Don’t Buy the Demo: Why an Iterative Approach To Data Systems Is Better
Here’s an IT scenario you may find all too familiar: You got the green light for a large and important IT project — maybe for a large ERP system, data warehouse, migration to the cloud, or massive Hadoop implementation — you’ve vetted and selected the vendors, and even held the kick-off meeting. There’s euphoria at the start and satisfaction that the project has begun. You celebrate with your peers and vendors in the belief that the new system will boost sales, expand market reach, improve brand, or help you run the company more efficiently.
It’s a big promise, and expectations are high.
But 3–6 months in, you’re no longer celebrating. You’ve entered what I’ve heard called the “valley of despair,” a place where everything’s harder than expected, important issues were overlooked, estimates flawed, time frames too aggressive, and so on. All not good. For anyone who has remodeled a home, you know what I mean — everything is harder, takes longer, and costs more.
One reason for that is you bought the demo.
It’s tempting to buy into a project that promises the world.
The glossy brochure looks great. You see the marketecture diagram on the whiteboard, the well-crafted PowerPoint slides, and sometimes a professional video extolling the benefits of the project. Manned intergalactic space travel or human colonies on Mars appear wonderful in a brochure that fails to explain fully the risks, the costs, and the likelihood of failure.
For the human mind, it’s easy to underestimate the difficulty and exaggerate the benefits. After all, we are “can-do” humans and incurable optimists.
But if you buy the demo, you’re setting yourself up for possible failure.

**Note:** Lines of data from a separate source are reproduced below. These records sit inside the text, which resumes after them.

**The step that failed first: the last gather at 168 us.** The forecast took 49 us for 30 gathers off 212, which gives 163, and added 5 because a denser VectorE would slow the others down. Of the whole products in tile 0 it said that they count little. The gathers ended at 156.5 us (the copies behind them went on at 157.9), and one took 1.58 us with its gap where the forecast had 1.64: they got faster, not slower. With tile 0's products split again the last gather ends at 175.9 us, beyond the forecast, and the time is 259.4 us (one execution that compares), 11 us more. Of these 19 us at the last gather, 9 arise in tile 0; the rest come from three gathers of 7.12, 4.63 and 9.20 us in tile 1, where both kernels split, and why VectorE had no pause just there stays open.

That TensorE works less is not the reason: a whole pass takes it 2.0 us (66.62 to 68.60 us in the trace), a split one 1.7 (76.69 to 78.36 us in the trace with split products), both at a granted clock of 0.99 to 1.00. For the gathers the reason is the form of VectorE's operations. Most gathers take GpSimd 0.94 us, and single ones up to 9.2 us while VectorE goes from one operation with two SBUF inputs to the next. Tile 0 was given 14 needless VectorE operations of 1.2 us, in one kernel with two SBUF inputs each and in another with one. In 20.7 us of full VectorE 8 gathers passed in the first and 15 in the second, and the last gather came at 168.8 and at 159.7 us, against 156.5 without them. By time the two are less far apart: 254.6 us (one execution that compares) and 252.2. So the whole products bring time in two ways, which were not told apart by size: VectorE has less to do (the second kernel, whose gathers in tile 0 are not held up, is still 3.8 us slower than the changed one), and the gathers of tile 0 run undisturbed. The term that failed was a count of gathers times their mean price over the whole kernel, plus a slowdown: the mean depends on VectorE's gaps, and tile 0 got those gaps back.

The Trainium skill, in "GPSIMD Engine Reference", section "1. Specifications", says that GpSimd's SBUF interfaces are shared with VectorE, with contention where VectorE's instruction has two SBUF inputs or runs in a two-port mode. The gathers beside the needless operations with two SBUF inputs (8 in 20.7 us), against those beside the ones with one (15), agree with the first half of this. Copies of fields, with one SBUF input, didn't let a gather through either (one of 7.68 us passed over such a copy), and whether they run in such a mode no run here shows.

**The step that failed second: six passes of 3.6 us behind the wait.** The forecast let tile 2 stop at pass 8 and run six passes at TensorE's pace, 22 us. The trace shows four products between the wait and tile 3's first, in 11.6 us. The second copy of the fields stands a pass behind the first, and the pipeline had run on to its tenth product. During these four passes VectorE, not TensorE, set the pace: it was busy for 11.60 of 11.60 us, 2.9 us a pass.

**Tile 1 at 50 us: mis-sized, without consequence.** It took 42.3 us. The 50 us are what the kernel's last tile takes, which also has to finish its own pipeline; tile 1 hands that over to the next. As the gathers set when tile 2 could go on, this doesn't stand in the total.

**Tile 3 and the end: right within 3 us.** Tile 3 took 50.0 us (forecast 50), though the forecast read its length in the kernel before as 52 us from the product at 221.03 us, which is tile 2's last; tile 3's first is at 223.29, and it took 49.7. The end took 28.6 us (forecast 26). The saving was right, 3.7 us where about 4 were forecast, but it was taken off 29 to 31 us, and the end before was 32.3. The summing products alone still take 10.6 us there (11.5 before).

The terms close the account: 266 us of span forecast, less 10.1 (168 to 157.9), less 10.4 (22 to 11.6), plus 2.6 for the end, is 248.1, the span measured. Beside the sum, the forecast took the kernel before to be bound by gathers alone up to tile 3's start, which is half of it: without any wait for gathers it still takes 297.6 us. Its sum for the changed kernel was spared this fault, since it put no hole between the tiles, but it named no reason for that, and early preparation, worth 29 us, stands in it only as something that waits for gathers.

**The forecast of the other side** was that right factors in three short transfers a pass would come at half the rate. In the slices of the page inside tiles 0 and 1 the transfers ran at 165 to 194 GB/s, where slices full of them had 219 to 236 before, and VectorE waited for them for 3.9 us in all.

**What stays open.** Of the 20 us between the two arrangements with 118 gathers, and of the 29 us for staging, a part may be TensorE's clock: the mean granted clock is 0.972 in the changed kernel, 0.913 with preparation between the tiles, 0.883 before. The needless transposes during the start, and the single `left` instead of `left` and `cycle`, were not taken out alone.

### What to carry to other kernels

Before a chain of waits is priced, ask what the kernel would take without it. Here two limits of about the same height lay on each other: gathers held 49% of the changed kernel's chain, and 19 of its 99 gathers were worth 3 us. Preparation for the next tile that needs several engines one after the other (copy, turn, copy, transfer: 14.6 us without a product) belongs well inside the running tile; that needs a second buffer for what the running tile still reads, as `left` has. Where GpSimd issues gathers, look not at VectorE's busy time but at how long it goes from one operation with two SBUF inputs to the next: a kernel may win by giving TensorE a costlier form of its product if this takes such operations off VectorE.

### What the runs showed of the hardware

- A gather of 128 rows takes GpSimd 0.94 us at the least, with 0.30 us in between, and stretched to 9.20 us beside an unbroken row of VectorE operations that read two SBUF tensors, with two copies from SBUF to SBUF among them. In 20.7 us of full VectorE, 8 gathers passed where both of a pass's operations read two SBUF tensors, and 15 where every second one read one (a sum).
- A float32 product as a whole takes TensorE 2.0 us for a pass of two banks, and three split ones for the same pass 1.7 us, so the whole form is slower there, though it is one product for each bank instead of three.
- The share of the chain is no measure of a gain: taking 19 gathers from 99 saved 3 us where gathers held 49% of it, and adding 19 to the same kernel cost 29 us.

Now more than ever, businesses can sabotage their chances at making productive use of the data by rushing into the latest and greatest without first considering the aims of their project.
Instead of buying software based on presentation alone, tech decision-makers should instead take a cautious, iterative approach when implementing new software — especially when it means replacing existing systems.
Data systems have evolved.
I recall the data warehouse projects from the 1990s. There were so many well-intended projects and yet so many failures. What I learned was that the attendant risks rose geometrically with the scale and complexity of the project.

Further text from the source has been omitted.